いろいろな課題をひとつひとつ解きほぐして考えていこうと、ワーキンググループが立ち上がったんです。チーム自身はもう限界まで頑張っているので、外部から組織立ってオーガナイジングしていこう、と動き出したところです!
競技人口を増やすには、まずはシンクロ競技のおもしろさをスケーターに伝えていくしかないと思います。日本チームの頑張りを伝えるというのも、お涙頂戴になっちゃうかな、と(笑)
——(笑) いえ、感涙の大健闘をお伝え出来まして幸いです!
世界を目指すのも難しい段階なので、「チームとして魅せる」のがおもしろい・強調性が心地よいということを伝えていきたいです。
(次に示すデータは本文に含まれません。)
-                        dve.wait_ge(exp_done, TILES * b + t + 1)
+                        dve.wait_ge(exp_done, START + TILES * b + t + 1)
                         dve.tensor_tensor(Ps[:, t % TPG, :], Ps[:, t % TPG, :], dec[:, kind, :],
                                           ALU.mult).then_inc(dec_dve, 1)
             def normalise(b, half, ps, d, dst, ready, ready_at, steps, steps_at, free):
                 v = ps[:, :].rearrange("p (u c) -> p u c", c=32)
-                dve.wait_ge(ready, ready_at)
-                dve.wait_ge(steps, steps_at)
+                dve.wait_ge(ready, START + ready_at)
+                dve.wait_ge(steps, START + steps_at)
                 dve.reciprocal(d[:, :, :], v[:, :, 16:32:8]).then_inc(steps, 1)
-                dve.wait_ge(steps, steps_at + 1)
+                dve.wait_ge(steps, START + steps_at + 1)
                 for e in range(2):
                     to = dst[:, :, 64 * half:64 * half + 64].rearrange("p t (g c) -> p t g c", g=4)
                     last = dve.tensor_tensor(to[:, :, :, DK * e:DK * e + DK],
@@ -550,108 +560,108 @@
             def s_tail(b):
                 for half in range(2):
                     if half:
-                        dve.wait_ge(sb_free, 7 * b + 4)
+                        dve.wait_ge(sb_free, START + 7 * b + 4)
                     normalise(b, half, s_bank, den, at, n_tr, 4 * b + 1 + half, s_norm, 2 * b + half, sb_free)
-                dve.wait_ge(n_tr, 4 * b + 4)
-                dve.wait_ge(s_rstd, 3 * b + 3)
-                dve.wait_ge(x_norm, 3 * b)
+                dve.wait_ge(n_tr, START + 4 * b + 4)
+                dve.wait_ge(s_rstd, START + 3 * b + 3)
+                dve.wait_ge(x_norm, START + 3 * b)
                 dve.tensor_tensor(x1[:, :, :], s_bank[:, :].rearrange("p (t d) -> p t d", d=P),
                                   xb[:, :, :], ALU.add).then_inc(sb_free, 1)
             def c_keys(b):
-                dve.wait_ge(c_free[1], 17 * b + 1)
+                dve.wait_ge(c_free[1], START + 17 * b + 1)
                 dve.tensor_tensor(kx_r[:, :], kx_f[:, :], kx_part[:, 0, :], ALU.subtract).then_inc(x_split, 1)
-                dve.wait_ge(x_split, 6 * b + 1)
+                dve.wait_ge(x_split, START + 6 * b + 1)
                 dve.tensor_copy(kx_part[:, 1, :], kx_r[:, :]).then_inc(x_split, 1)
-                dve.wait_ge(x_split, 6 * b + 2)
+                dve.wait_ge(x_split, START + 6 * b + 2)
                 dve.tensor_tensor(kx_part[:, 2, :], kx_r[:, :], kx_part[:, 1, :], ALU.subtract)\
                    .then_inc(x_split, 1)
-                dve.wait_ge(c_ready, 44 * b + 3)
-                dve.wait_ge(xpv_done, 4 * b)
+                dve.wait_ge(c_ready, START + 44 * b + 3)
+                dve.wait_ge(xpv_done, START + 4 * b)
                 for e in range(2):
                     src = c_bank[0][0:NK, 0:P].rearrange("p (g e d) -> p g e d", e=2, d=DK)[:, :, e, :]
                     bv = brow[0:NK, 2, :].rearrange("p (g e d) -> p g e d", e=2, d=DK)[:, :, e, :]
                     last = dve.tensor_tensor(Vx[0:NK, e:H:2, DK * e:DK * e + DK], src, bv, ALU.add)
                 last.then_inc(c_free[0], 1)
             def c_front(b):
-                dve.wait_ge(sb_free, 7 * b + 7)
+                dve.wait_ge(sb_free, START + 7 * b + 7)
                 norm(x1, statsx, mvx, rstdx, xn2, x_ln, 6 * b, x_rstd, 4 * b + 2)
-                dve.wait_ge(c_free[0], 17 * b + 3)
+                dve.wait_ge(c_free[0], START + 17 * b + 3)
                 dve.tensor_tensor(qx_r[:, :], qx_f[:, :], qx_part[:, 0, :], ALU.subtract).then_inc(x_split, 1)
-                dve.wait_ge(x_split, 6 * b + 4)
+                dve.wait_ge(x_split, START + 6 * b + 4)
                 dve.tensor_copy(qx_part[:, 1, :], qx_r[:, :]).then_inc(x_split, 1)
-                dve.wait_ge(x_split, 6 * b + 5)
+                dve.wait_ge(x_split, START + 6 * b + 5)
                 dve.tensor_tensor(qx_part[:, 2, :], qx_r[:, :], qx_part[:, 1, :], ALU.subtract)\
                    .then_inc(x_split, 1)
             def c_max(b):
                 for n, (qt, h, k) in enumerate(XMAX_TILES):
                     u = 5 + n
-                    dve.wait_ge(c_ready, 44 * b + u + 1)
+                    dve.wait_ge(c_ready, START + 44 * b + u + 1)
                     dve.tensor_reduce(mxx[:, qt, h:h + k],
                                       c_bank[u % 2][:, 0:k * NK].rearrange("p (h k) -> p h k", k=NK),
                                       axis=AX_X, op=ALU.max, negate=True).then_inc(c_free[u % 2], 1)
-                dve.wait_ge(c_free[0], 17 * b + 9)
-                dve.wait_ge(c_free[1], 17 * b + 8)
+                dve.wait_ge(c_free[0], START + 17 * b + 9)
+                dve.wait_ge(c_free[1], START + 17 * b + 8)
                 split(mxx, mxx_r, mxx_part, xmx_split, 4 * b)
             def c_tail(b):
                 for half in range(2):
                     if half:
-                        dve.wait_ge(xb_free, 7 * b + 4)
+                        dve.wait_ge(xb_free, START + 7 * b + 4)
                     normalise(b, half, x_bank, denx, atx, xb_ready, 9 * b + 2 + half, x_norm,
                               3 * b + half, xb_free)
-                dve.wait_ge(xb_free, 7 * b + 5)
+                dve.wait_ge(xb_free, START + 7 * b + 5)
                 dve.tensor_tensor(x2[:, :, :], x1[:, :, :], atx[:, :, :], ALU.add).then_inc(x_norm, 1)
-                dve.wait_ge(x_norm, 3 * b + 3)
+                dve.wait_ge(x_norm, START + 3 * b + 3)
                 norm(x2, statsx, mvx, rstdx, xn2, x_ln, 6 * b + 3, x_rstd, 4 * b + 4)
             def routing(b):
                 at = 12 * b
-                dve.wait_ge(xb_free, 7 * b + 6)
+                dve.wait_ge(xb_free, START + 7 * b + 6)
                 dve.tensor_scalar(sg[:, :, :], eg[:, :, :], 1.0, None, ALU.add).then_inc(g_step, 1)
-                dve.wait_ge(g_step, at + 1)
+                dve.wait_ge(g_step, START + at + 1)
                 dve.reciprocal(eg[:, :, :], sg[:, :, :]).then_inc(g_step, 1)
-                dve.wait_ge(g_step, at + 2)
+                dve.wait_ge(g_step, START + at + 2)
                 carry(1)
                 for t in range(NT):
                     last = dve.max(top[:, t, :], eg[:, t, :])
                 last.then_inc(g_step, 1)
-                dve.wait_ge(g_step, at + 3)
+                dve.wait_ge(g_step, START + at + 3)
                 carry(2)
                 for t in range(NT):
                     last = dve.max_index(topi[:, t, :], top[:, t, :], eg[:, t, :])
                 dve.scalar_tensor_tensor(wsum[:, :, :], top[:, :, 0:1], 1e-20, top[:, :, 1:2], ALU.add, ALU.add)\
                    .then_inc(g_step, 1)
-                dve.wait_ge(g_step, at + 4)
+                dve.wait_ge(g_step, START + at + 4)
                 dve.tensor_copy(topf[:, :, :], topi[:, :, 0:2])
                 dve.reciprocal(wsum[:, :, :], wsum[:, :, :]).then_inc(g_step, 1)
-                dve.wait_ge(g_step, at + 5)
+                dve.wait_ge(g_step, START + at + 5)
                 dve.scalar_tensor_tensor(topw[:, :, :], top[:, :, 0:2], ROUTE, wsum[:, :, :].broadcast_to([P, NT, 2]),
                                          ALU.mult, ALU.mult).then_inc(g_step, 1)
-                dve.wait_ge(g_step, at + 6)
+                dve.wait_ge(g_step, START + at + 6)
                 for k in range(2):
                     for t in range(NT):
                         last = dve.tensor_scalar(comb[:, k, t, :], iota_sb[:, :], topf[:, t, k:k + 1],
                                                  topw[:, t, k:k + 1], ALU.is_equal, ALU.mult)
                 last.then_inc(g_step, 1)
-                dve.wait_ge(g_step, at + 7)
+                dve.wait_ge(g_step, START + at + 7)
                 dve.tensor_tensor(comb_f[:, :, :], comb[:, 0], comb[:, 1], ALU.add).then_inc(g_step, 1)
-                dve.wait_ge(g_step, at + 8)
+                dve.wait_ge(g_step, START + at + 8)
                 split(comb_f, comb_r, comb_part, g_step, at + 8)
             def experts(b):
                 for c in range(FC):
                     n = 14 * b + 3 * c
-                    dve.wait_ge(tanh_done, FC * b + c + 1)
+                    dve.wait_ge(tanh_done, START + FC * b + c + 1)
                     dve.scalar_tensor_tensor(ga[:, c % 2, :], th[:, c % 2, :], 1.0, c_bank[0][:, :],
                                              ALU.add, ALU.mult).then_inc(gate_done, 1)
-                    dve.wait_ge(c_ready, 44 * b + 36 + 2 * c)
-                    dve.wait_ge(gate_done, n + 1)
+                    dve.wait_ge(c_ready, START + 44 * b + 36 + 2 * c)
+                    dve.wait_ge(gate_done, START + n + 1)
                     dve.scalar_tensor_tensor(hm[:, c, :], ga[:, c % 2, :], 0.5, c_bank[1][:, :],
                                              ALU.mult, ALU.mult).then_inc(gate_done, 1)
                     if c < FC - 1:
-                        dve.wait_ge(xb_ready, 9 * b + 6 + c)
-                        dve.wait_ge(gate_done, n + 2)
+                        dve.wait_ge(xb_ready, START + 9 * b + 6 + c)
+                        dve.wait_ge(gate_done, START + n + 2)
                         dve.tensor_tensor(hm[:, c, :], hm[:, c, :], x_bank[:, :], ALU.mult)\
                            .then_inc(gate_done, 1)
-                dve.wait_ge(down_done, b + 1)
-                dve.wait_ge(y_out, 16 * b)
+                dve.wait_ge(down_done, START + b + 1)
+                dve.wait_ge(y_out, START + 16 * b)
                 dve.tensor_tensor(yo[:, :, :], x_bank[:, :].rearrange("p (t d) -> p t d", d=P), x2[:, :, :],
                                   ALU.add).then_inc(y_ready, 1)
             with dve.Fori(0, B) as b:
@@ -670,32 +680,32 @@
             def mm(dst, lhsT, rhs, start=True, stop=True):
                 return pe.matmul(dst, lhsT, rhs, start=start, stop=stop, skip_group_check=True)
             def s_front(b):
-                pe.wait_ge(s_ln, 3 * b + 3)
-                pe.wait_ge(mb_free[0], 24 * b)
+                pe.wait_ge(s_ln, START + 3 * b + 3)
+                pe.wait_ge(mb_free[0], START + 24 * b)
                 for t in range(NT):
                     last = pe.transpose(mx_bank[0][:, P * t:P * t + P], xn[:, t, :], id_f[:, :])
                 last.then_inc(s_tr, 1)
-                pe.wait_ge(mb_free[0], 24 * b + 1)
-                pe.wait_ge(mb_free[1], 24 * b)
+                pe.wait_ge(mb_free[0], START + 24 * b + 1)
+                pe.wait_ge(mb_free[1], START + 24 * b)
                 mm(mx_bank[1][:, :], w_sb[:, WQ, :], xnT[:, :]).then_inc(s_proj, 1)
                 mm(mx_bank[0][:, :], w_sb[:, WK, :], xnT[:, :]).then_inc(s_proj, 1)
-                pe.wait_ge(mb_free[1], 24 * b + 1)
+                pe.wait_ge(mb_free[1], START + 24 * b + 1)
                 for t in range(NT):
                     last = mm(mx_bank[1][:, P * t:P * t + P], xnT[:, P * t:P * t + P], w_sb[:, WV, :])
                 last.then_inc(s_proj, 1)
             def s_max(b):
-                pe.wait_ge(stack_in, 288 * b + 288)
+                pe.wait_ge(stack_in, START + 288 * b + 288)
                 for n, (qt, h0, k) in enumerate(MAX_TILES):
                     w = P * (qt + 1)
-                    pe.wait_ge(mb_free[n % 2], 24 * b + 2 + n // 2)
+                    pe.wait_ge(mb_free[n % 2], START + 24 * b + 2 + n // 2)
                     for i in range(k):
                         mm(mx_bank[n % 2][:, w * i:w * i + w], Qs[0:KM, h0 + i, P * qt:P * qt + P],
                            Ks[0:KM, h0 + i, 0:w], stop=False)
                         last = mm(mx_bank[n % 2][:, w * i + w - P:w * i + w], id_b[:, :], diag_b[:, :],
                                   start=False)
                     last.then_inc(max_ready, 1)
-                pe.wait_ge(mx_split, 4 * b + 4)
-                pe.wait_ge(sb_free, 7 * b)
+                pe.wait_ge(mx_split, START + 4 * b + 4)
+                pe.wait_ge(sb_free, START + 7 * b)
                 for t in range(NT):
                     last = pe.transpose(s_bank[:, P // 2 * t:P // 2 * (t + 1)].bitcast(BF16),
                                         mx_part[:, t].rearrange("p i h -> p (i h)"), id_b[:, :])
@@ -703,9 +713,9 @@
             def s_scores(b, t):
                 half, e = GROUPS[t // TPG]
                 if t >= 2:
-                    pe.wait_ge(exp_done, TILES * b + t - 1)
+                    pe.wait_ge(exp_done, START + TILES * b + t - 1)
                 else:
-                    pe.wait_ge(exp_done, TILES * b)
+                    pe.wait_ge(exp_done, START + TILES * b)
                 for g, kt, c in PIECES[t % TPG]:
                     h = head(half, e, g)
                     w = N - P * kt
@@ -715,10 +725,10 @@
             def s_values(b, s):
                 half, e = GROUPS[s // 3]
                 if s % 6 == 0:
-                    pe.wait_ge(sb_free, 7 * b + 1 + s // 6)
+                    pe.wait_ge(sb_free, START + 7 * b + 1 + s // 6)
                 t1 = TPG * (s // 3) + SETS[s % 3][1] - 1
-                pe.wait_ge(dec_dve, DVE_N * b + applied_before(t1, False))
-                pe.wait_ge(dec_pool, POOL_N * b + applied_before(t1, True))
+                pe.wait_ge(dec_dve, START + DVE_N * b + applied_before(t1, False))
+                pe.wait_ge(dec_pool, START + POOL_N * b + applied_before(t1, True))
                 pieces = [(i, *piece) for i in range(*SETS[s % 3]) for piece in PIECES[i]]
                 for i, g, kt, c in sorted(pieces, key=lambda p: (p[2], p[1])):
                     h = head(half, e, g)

今シングルのスケーターをシンクロに振り向かせるとしたら、今大会のトップ5ぐらいの演技を見てもらってシンクロの凄みを知ってもらうことでしょうか。日本の頑張りも理解してもらってその上でシンクロ界に飛び込んでもらえたらいいです。
美術学校が始まりいっそう忙しくなった14-15シーズン。
Chisako KIUCHI @ her EX of "fine art"
PP: まずは、ピョンチャン五輪での種目採用が見送られたことについてお伺いします。
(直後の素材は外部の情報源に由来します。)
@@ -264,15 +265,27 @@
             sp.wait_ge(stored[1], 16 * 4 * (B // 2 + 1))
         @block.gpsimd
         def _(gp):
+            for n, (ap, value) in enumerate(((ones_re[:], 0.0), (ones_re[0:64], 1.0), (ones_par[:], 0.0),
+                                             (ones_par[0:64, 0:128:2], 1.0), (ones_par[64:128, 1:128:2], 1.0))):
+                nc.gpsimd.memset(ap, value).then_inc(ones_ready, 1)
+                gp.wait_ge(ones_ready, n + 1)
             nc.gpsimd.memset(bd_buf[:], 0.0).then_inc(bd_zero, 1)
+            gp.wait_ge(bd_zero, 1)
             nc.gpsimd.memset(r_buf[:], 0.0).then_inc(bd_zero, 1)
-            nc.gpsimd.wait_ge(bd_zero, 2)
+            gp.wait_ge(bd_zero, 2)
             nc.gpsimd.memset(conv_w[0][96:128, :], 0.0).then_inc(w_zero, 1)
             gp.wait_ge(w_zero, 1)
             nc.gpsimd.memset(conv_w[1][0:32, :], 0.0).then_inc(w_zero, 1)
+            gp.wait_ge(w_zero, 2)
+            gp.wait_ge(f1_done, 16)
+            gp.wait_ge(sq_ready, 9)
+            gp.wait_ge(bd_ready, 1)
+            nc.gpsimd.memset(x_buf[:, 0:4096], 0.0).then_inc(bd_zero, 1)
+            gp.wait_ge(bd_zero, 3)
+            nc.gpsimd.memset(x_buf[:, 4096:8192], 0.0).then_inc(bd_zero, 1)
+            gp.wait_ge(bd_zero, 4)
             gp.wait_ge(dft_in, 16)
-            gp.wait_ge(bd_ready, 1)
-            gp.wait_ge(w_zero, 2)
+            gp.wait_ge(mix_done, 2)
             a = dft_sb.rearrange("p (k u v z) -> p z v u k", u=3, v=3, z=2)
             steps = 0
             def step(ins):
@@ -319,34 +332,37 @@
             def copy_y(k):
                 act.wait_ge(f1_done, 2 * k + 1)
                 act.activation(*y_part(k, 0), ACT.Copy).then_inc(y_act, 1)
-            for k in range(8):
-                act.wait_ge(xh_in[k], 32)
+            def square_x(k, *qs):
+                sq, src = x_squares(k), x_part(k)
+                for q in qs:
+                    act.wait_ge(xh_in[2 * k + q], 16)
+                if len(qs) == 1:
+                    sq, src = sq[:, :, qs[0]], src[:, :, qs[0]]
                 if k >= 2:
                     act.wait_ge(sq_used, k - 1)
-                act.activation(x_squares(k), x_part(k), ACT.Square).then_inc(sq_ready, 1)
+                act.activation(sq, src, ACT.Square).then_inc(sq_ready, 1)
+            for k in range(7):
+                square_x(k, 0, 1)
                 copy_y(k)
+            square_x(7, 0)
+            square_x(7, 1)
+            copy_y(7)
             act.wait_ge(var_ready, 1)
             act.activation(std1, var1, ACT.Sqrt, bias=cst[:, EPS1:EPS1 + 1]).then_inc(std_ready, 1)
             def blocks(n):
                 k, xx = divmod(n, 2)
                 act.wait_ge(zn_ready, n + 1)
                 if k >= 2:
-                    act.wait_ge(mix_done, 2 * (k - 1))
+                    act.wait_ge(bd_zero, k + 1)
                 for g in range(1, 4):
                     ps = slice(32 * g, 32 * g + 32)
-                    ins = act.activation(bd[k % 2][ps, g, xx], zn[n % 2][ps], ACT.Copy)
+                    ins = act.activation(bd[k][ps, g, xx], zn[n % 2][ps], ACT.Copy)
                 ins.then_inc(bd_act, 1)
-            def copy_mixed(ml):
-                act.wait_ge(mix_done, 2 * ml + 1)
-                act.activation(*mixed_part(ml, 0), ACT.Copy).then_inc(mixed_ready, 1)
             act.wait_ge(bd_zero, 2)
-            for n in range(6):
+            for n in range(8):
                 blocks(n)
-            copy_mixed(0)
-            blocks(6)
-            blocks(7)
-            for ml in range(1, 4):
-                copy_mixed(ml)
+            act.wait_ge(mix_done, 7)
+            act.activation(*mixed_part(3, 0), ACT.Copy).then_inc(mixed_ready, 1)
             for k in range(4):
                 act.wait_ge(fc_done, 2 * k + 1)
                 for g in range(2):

CK: 世界でもいろいろな動きがあったので、五輪種目になってくれればと皆思っていましたし、残念な気持ちは強いですね⋯これを「2022年」に繋げていきたいです。
PP: もし2018年のピョンチャン五輪で種目になった上で、外国籍選手枠がなかったとすると、千彩子さん御自身はどうされていましたか?
CK: スウェーデンの国籍を取ってサプライズで出場することを、もしかしたら考えていたかもしれません。アンドレア(ドハニーコーチ)から国籍を取ってサプライズとして出場してほしい、と言われていたので⋯
PP: そうですね⋯もう4シーズン「サプライズ」のメンバーで戦われてきました。
CK: でも「日本で演技したい!」という気持ちも強かったです。
PP: ⋯難しい選択となっていたのですね。
PP: 15年世界選手権についてお聞かせ下さい。
CK: 今大会の「5位」は、昨年の全てを出し切っての「5位」とは全然違います。今シーズンのフリーはもっと上位を狙えるものでしたし、もっと良い演技も出来ました。そういう面で最後にちょっと後悔が残る、悔しいシーズンになっちゃったかなと思います。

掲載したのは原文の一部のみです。